It's no secret that corporations ban guns in their executive offices and boardrooms. Companies don't have to be told the risks of an enraged shooter or accident to their CEO and corporate staff. Even the NRA bans visitors with guns at its headquarters despite being in a "conceal and carry" state and having a firing range on site, according to published reports. "They might be worried about deranged antis trying to kill them," or lack the proper "insurance," say NRA defenders online, citing the same reasons the organizations they blast for "gun free zones" use. Who can say hypocrite?
And there is more hypocrisy. The same corporations that protect their highest paid staff often don't protect employees and customers from the same risks. Starbucks, for example refuses to ban guns from its coffee shops, saying it is deferring to "local laws,"--the same "local laws" most corporations, including the NRA, override in banning weapons in their headquarters. Nor does Starbucks even post signs warning customers they are entering an armed zone with in which lethal weapon are welcomed.

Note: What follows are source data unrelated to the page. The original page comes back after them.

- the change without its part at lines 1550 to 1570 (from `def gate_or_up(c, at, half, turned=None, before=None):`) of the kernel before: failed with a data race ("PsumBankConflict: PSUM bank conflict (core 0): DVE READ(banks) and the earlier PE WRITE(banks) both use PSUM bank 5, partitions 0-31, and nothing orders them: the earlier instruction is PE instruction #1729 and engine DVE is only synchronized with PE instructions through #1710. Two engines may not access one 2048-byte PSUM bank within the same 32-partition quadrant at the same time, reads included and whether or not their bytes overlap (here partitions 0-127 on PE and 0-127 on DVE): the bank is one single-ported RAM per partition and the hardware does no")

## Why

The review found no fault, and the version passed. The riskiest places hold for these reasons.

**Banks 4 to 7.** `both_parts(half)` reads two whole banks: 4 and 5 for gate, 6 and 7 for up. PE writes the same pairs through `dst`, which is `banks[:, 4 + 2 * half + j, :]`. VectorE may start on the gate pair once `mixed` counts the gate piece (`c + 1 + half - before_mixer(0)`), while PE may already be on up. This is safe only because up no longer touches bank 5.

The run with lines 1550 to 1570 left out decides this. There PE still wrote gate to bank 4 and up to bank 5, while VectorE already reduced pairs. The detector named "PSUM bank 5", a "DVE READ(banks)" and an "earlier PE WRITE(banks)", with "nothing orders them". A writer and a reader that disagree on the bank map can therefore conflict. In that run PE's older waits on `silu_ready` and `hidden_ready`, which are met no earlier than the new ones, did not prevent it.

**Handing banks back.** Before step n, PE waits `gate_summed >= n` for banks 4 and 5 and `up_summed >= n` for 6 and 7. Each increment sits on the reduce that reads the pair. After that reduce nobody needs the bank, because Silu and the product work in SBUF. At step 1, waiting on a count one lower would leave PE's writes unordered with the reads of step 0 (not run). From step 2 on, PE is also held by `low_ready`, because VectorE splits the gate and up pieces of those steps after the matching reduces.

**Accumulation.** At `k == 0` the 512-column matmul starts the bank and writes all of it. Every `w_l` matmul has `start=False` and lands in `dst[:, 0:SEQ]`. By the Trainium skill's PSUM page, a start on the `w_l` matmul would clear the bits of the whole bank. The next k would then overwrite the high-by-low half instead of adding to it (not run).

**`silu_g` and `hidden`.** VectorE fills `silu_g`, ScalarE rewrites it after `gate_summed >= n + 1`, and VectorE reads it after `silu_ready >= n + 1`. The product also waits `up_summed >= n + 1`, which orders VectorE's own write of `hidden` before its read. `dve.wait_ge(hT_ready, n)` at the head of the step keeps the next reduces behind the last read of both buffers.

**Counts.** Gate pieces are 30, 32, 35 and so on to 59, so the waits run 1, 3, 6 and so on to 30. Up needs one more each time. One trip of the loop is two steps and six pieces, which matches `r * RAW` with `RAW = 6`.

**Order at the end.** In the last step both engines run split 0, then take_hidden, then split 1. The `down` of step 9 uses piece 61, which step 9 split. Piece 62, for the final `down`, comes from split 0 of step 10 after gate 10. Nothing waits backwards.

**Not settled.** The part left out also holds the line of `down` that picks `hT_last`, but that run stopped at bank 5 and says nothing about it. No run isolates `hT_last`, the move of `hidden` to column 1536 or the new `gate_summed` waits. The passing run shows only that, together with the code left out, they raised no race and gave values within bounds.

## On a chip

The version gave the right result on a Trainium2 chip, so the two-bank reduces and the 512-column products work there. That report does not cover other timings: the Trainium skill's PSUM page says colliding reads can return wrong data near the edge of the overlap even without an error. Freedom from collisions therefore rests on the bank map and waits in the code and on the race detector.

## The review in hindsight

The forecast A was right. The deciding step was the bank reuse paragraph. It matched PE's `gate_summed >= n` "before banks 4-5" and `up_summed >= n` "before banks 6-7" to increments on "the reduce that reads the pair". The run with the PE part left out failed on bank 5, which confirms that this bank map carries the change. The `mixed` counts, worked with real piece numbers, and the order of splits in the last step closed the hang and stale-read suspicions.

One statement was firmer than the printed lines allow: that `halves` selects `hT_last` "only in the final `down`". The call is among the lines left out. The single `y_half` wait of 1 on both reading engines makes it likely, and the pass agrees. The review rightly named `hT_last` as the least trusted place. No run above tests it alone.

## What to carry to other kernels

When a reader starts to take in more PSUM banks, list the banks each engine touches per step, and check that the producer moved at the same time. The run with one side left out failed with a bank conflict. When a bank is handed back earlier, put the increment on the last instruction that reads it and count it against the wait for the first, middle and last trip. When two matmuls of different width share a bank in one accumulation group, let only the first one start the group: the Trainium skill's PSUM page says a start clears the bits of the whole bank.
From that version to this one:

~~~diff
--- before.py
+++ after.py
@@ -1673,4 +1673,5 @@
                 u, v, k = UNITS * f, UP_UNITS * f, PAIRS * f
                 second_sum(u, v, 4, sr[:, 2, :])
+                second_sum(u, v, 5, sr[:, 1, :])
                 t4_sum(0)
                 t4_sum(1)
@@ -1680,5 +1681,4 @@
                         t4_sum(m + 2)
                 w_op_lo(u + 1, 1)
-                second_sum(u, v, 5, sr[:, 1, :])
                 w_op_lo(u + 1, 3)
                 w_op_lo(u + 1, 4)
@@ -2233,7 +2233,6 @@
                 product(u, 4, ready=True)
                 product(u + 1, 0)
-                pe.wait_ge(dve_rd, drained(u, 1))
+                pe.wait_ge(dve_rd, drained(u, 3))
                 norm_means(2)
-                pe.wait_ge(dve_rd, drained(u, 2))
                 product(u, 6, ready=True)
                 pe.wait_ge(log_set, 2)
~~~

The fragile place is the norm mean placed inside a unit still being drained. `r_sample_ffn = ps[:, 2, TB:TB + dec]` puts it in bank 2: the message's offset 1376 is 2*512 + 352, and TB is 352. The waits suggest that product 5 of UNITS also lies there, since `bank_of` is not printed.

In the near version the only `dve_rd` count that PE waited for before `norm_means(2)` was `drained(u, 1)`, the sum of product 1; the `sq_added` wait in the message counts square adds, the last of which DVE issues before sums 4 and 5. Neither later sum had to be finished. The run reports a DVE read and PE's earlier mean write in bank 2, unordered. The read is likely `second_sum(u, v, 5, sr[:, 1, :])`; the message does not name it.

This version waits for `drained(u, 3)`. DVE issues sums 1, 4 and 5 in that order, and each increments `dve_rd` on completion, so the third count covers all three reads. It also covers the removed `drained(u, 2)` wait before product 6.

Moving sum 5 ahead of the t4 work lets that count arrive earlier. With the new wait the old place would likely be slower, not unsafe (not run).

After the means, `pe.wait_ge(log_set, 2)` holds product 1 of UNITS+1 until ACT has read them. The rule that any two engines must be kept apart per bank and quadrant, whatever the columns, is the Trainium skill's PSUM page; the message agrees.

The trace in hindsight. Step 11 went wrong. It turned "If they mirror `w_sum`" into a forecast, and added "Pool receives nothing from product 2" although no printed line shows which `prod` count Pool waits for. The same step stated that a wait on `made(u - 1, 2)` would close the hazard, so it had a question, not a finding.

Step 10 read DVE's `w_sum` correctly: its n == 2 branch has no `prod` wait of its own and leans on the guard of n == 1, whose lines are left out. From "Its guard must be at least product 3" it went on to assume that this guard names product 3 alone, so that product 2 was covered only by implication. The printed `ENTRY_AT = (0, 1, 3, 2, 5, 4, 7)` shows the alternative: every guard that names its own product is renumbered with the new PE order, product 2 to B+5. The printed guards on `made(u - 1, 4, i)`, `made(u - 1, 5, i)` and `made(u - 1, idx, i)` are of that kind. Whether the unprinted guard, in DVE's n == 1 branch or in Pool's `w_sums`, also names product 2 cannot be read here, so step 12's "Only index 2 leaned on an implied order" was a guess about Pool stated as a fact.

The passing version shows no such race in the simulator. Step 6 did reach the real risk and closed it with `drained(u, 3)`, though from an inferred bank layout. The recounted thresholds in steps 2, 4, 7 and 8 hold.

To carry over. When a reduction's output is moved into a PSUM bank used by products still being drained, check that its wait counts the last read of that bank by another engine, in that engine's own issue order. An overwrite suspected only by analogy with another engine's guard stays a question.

It is easy to see why Starbucks won't stand up to gun rights bullies and tries to please both sides of the street. When ConocoPhillips, an Oklahoma employer with 3,000 workers, blocked the NRA's bring-your-gun-to-work efforts in 2005, Wayne LaPierre, NRA executive vice president, went ballistic. "ConocoPhillips went to federal court to attack your freedom," he thundered. "We're going to make ConocoPhillips the example of what happens when a corporation takes away your Second Amendment rights. If you are a corporation that's anti-gun, anti-gun owner, or anti-Second Amendment, we will spare no effort or expense to work against you, to protect the rights of your law-abiding employees."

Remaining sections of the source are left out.